» ACTIVITY: Below are records; please set down exactly the lines from the first through the one containing "Each version is".

» INFORMATION:
################

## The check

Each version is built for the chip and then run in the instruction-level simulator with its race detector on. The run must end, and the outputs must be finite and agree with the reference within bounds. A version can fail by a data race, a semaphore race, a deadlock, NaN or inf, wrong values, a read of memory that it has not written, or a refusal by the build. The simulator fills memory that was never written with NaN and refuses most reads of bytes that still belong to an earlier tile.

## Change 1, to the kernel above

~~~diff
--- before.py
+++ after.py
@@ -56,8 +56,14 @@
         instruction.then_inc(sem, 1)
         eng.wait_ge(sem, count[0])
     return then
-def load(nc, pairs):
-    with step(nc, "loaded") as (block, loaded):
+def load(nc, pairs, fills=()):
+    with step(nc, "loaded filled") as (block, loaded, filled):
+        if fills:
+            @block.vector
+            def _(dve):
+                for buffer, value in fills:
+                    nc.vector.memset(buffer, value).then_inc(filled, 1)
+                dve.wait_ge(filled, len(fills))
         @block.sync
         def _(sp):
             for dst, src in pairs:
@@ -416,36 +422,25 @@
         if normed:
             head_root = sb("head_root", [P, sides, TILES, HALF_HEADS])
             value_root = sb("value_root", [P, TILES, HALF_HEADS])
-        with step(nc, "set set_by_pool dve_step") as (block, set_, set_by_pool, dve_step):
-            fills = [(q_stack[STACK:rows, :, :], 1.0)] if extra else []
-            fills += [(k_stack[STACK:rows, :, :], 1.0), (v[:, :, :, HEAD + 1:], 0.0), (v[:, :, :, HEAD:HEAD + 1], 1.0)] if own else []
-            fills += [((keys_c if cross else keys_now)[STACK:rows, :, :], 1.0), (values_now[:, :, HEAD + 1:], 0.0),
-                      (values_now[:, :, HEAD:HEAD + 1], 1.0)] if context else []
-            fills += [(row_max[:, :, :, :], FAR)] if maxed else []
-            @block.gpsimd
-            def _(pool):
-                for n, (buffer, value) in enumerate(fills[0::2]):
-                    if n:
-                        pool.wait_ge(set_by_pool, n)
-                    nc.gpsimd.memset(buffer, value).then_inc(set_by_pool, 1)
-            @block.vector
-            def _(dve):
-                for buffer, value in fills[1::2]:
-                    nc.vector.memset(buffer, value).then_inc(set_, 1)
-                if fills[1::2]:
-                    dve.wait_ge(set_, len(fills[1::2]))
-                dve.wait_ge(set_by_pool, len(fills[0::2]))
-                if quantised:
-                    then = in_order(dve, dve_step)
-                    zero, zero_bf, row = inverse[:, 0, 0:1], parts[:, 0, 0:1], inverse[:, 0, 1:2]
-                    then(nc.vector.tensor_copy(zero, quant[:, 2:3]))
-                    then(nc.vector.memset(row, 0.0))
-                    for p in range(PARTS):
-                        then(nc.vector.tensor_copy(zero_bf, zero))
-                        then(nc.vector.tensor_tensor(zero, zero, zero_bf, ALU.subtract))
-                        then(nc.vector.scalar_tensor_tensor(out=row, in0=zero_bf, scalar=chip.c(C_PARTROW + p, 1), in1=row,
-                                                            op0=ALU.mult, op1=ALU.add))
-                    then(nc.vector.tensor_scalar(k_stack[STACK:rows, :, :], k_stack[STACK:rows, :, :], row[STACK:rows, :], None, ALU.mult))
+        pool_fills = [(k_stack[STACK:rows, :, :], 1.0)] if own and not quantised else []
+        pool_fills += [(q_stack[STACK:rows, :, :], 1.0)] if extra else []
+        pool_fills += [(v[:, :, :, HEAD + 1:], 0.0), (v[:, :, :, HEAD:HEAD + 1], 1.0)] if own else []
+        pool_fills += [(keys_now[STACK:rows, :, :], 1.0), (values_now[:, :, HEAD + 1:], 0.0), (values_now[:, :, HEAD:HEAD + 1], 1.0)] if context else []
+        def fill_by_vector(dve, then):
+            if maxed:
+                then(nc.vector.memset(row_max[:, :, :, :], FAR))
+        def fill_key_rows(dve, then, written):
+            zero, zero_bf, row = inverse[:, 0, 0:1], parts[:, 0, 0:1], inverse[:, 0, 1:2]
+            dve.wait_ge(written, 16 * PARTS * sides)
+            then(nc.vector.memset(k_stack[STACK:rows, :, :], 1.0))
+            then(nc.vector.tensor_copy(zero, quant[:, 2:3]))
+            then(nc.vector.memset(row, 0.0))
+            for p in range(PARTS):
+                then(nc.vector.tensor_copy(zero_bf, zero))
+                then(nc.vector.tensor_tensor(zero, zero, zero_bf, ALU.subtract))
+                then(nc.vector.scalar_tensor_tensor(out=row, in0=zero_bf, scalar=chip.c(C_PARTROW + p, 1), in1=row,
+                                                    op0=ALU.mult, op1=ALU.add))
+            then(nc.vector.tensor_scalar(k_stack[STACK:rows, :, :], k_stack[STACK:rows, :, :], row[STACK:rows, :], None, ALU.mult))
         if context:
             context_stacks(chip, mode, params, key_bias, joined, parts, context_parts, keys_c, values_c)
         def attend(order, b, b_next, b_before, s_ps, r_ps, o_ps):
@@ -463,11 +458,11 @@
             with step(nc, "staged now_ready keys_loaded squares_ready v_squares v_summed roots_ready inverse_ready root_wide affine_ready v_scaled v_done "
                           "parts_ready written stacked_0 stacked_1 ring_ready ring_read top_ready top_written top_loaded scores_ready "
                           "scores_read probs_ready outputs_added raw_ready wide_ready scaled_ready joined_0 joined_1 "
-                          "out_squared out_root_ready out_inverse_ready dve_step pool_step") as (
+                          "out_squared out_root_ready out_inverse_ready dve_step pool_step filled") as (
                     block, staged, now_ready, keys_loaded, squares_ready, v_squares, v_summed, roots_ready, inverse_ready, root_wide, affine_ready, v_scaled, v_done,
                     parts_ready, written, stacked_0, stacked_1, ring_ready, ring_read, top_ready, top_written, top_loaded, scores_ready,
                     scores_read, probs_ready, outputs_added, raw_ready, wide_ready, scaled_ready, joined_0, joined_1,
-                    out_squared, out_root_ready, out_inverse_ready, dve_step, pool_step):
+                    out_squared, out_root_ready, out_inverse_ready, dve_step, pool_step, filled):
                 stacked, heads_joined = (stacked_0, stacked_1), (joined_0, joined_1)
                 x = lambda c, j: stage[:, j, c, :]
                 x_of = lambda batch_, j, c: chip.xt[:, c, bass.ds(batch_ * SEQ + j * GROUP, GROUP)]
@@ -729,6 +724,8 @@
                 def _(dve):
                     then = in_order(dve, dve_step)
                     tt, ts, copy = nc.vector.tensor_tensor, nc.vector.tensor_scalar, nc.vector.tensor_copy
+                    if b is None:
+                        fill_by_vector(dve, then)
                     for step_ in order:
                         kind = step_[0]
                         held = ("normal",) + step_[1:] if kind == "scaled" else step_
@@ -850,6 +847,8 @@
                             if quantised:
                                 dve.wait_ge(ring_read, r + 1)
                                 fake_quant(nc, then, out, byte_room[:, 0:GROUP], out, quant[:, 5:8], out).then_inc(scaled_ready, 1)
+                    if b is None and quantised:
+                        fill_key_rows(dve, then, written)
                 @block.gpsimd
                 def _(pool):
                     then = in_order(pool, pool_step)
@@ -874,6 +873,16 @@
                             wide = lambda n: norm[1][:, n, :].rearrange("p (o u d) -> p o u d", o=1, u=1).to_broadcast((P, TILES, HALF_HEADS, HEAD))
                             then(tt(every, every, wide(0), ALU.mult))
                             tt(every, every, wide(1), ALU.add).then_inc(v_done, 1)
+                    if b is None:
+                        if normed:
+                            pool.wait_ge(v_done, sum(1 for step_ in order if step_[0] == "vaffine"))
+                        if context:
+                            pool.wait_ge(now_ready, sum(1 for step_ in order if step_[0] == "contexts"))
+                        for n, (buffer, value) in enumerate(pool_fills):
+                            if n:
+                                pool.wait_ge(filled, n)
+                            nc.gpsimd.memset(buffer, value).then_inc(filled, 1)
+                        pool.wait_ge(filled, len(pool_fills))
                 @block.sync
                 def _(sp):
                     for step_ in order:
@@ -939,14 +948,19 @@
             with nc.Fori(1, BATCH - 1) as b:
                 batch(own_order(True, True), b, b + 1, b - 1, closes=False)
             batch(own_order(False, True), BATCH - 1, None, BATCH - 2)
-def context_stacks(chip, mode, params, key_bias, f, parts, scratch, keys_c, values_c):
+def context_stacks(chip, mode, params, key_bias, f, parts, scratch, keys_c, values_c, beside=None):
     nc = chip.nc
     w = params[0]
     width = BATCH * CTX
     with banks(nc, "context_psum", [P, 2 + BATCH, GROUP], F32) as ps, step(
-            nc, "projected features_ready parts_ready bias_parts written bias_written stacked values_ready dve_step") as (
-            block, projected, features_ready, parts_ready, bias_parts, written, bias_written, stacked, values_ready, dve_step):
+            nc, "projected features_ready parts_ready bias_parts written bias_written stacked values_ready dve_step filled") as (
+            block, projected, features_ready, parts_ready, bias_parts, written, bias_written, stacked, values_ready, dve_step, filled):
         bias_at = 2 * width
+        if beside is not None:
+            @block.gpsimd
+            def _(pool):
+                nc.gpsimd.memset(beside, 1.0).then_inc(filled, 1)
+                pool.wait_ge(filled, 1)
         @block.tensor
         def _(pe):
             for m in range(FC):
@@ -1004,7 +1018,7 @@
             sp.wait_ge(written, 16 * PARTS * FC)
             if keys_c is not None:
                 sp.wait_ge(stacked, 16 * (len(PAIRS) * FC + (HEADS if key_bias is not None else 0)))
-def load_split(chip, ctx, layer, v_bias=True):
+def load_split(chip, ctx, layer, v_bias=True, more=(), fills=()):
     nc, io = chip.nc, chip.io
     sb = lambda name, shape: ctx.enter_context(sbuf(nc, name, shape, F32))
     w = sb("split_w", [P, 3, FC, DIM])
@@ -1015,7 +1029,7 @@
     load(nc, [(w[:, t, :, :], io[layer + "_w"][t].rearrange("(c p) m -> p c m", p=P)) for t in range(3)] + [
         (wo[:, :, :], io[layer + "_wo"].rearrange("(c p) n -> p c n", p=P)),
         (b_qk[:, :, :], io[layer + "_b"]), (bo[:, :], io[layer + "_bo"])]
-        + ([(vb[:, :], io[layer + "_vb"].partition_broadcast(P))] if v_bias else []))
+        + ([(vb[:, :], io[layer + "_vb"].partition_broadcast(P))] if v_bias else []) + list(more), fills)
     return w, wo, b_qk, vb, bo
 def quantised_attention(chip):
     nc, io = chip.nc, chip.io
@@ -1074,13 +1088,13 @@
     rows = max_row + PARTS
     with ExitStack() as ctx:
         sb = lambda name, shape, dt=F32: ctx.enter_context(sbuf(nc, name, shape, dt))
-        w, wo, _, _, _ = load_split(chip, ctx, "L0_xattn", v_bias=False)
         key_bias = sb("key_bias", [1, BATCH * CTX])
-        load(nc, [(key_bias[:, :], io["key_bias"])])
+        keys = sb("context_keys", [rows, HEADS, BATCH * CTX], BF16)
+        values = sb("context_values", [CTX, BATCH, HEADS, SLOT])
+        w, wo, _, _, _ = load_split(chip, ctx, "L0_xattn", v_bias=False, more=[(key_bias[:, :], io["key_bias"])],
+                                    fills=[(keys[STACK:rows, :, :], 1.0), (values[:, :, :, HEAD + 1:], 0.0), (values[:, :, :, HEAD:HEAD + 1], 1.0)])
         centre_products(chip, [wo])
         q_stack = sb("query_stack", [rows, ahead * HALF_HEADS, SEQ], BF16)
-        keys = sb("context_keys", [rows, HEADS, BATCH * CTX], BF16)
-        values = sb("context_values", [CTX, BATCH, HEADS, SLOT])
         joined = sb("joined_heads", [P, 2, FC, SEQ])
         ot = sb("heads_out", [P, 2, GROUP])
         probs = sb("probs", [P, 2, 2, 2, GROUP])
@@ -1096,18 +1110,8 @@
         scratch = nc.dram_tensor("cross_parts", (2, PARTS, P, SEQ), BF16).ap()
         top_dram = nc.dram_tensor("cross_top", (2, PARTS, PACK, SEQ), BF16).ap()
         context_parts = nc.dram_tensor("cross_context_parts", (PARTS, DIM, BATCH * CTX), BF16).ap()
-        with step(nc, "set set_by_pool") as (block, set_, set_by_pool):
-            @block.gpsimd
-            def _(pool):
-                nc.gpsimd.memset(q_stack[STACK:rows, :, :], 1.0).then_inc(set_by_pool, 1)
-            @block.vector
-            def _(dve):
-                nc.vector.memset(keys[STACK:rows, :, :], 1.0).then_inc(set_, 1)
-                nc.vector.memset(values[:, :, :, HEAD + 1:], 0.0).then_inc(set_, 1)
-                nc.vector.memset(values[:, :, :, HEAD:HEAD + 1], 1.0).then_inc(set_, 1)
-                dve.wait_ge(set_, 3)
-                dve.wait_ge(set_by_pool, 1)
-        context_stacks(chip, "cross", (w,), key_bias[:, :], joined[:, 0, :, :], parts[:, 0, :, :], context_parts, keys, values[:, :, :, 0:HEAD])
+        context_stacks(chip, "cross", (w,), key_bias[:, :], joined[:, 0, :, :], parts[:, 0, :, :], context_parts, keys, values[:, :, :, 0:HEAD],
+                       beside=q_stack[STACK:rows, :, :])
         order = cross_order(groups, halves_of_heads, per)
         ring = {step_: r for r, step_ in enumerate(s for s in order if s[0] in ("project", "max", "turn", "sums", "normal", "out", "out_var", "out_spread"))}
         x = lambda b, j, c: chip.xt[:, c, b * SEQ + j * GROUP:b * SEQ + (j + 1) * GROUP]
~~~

################

» RESPONSE FOR THIS EXERCISE:
## The check

Each version is built for the chip and then run in the instruction-level simulator with its race detector on. The run must end, and the outputs must be finite and agree with the reference within bounds. A version can fail by a data race, a semaphore race, a deadlock, NaN or inf, wrong values, a read of memory that it has not written, or a refusal by the build. The simulator fills memory that was never written with NaN and refuses most reads of bytes that still belong to an earlier tile.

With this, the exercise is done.